╭─ RECORDS SHOWN

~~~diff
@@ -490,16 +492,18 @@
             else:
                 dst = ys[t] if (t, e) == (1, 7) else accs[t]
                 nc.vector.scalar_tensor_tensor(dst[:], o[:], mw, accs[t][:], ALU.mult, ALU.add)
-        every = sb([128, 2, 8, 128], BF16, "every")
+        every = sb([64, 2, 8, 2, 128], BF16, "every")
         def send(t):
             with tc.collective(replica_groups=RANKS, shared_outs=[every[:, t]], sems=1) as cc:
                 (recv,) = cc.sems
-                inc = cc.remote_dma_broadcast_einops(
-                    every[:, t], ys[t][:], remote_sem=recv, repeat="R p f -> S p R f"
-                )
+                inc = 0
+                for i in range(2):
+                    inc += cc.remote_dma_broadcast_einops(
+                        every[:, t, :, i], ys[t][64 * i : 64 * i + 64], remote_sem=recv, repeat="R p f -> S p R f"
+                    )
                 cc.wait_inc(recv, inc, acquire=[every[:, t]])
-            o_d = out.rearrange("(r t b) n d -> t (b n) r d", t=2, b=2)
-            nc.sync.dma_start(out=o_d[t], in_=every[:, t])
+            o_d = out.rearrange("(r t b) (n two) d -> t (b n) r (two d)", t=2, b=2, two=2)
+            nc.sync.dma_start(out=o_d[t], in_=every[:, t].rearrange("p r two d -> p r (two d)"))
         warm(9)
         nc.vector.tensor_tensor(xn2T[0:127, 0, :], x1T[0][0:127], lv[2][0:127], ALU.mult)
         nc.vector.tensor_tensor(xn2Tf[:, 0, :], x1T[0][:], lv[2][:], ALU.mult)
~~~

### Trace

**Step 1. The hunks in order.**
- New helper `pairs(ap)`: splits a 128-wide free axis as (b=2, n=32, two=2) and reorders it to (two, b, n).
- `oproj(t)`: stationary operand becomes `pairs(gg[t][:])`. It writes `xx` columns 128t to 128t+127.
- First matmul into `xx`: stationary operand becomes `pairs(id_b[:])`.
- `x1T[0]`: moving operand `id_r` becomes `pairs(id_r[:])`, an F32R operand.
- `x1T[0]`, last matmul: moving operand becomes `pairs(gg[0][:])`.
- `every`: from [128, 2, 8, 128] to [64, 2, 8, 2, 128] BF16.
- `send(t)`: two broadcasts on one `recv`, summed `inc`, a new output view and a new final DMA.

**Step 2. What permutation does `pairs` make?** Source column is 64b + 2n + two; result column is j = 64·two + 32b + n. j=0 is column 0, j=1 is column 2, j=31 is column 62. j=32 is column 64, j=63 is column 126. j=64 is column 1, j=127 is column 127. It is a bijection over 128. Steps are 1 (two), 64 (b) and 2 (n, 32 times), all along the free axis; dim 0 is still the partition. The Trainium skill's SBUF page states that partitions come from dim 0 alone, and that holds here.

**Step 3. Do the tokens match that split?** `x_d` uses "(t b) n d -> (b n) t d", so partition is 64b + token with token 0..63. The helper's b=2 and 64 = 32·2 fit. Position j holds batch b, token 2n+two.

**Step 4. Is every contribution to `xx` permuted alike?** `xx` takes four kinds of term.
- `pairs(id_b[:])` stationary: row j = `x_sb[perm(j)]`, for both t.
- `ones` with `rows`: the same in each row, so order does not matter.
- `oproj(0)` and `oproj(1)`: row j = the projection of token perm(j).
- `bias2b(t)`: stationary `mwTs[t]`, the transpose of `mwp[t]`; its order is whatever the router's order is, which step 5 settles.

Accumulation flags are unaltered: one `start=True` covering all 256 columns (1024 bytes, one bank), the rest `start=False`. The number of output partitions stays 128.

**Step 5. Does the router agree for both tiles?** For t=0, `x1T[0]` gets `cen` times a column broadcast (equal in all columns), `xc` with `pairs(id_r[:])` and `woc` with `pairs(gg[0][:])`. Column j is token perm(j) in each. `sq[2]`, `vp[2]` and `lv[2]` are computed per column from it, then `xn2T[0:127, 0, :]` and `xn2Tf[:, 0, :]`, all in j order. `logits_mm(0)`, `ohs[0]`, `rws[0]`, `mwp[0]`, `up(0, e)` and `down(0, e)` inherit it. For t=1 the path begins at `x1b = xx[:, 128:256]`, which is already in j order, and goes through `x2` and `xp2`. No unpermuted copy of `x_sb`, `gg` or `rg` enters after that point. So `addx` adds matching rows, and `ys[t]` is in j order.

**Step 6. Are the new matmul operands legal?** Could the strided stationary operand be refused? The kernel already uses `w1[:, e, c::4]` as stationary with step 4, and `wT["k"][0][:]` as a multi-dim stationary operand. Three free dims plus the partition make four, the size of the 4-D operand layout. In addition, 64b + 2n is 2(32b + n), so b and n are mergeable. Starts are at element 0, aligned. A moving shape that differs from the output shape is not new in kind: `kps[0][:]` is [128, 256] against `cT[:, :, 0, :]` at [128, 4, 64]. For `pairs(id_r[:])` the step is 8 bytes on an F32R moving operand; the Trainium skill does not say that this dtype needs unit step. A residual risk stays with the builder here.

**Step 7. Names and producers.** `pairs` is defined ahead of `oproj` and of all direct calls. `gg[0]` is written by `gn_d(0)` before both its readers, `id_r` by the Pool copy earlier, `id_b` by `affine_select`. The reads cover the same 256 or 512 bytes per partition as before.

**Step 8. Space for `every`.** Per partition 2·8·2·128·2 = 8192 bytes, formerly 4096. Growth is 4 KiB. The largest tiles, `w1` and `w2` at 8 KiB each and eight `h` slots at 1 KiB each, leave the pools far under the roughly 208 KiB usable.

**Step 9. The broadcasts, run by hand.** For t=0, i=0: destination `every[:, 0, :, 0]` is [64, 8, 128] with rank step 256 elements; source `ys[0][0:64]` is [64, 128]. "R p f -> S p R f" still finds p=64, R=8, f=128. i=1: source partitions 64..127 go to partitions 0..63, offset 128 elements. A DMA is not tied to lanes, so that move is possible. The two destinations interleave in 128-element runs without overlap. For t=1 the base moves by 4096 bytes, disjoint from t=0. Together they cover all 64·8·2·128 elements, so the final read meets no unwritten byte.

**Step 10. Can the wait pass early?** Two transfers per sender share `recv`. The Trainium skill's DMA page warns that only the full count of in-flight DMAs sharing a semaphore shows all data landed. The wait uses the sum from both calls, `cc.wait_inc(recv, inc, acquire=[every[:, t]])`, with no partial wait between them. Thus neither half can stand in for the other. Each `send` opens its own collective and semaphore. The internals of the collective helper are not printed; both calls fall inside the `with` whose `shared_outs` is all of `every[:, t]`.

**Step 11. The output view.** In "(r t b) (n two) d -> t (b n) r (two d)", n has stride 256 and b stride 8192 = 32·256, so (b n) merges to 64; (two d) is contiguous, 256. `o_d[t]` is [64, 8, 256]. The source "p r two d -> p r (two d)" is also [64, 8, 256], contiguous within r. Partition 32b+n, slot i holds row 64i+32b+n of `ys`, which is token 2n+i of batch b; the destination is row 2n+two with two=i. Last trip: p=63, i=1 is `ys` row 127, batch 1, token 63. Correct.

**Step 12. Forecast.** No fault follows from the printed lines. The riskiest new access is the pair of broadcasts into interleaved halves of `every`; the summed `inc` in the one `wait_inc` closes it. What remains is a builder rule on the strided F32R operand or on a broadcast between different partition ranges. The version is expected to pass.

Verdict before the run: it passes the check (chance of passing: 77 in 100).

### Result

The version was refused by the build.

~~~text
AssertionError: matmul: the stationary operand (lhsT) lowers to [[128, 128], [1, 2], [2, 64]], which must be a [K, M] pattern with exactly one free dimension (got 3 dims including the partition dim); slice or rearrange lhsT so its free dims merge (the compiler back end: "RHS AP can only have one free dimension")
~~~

╰─

**WHAT IS NEEDED**: Search the listing above for lines containing "becomes", and copy them.

**RESULT FOR THIS EXERCISE**:
- `oproj(t)`: stationary operand becomes `pairs(gg[t][:])`. It writes `xx` columns 128t to 128t+127.
- First matmul into `xx`: stationary operand becomes `pairs(id_b[:])`.
- `x1T[0]`: moving operand `id_r` becomes `pairs(id_r[:])`, an F32R operand.
- `x1T[0]`, last matmul: moving operand becomes `pairs(gg[0][:])`.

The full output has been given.